Start of Input data

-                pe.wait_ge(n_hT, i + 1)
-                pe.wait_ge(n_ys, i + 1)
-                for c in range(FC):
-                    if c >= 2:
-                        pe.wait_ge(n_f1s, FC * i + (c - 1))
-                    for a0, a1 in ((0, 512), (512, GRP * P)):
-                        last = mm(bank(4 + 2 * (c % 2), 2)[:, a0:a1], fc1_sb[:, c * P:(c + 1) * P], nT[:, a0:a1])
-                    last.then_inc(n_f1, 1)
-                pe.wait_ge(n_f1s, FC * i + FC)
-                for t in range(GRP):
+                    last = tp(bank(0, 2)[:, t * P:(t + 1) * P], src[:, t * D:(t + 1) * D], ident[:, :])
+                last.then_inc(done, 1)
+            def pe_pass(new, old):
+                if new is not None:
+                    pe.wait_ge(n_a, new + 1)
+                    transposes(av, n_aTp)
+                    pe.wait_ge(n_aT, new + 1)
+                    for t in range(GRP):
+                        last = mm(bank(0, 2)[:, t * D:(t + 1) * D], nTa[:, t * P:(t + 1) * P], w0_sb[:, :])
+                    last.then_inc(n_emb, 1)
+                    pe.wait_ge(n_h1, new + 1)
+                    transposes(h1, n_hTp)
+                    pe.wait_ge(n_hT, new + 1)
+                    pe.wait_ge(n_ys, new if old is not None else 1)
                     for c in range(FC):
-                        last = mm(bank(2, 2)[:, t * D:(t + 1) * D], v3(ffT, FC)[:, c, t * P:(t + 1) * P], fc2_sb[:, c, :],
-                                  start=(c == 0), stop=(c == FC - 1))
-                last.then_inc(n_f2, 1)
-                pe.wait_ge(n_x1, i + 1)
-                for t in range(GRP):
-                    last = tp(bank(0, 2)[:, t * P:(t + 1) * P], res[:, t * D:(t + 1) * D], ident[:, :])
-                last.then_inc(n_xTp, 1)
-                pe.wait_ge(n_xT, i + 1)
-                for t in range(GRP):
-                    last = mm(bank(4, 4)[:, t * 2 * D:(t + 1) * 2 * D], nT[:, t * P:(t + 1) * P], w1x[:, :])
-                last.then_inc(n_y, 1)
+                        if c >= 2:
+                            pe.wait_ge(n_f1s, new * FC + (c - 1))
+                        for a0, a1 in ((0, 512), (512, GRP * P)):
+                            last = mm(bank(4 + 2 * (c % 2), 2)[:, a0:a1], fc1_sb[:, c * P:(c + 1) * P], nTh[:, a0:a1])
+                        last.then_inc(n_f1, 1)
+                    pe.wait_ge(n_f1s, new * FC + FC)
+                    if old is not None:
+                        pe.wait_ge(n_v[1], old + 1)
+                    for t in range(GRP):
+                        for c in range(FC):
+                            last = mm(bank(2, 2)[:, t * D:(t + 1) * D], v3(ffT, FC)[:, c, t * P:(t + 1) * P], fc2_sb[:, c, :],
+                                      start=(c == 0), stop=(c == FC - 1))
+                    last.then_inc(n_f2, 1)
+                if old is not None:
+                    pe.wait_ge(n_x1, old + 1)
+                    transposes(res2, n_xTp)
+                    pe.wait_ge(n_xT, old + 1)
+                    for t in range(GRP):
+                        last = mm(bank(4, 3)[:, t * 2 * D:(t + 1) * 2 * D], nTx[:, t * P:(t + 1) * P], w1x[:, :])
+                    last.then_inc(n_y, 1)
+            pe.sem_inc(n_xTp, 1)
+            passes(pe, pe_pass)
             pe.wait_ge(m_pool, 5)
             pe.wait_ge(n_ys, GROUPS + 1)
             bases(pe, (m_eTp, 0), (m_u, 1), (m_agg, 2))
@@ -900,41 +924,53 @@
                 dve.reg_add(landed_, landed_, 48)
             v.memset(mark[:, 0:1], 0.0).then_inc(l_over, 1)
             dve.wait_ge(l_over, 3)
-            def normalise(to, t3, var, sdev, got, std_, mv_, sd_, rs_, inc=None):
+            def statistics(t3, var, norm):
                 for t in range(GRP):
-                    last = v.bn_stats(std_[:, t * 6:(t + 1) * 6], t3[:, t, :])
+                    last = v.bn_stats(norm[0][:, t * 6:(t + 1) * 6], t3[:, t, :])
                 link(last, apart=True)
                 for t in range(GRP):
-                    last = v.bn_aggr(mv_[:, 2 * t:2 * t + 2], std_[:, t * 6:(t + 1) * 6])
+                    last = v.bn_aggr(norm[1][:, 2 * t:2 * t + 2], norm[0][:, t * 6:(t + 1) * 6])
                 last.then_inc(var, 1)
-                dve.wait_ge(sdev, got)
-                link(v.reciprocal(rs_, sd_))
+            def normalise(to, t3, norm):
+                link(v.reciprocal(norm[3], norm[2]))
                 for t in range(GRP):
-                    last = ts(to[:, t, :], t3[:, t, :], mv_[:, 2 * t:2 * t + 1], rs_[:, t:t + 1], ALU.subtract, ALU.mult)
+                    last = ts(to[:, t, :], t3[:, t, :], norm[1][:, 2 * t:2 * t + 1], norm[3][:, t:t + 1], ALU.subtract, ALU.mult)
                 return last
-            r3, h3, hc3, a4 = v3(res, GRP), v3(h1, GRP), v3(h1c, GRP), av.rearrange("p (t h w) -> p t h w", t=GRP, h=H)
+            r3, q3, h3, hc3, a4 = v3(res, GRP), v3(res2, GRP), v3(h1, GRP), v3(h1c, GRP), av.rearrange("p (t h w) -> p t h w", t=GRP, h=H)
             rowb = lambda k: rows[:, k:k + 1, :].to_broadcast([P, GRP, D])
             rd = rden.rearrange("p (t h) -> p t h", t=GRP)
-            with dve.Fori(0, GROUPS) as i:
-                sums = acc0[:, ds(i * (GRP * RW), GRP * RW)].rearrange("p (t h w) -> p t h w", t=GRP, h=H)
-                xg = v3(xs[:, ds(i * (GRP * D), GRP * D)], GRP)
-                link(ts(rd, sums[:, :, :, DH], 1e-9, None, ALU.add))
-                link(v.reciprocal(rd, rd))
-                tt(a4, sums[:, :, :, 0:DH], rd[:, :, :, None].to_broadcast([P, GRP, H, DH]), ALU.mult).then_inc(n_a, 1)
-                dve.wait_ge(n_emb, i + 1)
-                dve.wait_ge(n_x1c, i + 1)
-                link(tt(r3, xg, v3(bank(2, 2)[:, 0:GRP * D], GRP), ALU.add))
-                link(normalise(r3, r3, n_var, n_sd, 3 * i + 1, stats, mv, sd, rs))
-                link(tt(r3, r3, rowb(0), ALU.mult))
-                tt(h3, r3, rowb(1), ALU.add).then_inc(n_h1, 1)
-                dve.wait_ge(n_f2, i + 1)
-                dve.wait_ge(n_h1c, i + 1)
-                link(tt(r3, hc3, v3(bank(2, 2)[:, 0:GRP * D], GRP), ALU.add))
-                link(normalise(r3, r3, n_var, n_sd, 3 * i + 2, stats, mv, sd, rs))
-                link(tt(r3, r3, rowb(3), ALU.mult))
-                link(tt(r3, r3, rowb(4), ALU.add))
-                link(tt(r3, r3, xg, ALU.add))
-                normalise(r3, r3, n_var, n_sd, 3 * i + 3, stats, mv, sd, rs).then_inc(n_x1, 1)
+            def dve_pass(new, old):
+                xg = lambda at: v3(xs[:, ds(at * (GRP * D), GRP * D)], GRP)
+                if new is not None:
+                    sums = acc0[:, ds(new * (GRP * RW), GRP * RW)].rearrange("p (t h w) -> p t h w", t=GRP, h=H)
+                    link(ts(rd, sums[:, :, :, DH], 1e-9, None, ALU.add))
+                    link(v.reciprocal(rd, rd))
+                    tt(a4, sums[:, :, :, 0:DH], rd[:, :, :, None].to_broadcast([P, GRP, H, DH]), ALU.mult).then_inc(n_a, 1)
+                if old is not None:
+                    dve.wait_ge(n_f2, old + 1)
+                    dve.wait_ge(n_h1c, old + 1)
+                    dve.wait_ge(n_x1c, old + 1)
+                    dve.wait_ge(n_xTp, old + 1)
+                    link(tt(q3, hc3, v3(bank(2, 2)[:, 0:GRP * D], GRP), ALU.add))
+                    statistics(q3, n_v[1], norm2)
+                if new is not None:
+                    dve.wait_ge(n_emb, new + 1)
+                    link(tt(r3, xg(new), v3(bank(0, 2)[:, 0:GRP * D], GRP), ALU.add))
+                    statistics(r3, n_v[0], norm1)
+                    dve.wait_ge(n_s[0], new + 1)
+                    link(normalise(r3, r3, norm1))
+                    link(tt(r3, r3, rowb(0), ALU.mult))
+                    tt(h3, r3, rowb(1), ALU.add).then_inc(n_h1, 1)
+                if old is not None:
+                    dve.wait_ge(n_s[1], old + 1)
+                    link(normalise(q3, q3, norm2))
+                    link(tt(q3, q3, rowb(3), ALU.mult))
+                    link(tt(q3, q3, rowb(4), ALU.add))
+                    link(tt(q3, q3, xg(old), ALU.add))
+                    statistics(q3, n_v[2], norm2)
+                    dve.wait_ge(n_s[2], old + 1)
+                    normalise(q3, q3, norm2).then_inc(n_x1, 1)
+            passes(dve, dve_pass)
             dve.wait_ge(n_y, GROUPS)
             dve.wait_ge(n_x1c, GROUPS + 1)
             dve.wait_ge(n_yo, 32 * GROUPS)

End of Input data

In the listing above, find the line with "v3(xs[:, ds(i *" and the line with "r3, xg, ALU.add))"; set down exactly those two lines and every line between them, nothing more.

** Solution below **
-                xg = v3(xs[:, ds(i * (GRP * D), GRP * D)], GRP)
-                link(ts(rd, sums[:, :, :, DH], 1e-9, None, ALU.add))
-                link(v.reciprocal(rd, rd))
-                tt(a4, sums[:, :, :, 0:DH], rd[:, :, :, None].to_broadcast([P, GRP, H, DH]), ALU.mult).then_inc(n_a, 1)
-                dve.wait_ge(n_emb, i + 1)
-                dve.wait_ge(n_x1c, i + 1)
-                link(tt(r3, xg, v3(bank(2, 2)[:, 0:GRP * D], GRP), ALU.add))
-                link(normalise(r3, r3, n_var, n_sd, 3 * i + 1, stats, mv, sd, rs))
-                link(tt(r3, r3, rowb(0), ALU.mult))
-                tt(h3, r3, rowb(1), ALU.add).then_inc(n_h1, 1)
-                dve.wait_ge(n_f2, i + 1)
-                dve.wait_ge(n_h1c, i + 1)
-                link(tt(r3, hc3, v3(bank(2, 2)[:, 0:GRP * D], GRP), ALU.add))
-                link(normalise(r3, r3, n_var, n_sd, 3 * i + 2, stats, mv, sd, rs))
-                link(tt(r3, r3, rowb(3), ALU.mult))
-                link(tt(r3, r3, rowb(4), ALU.add))
-                link(tt(r3, r3, xg, ALU.add))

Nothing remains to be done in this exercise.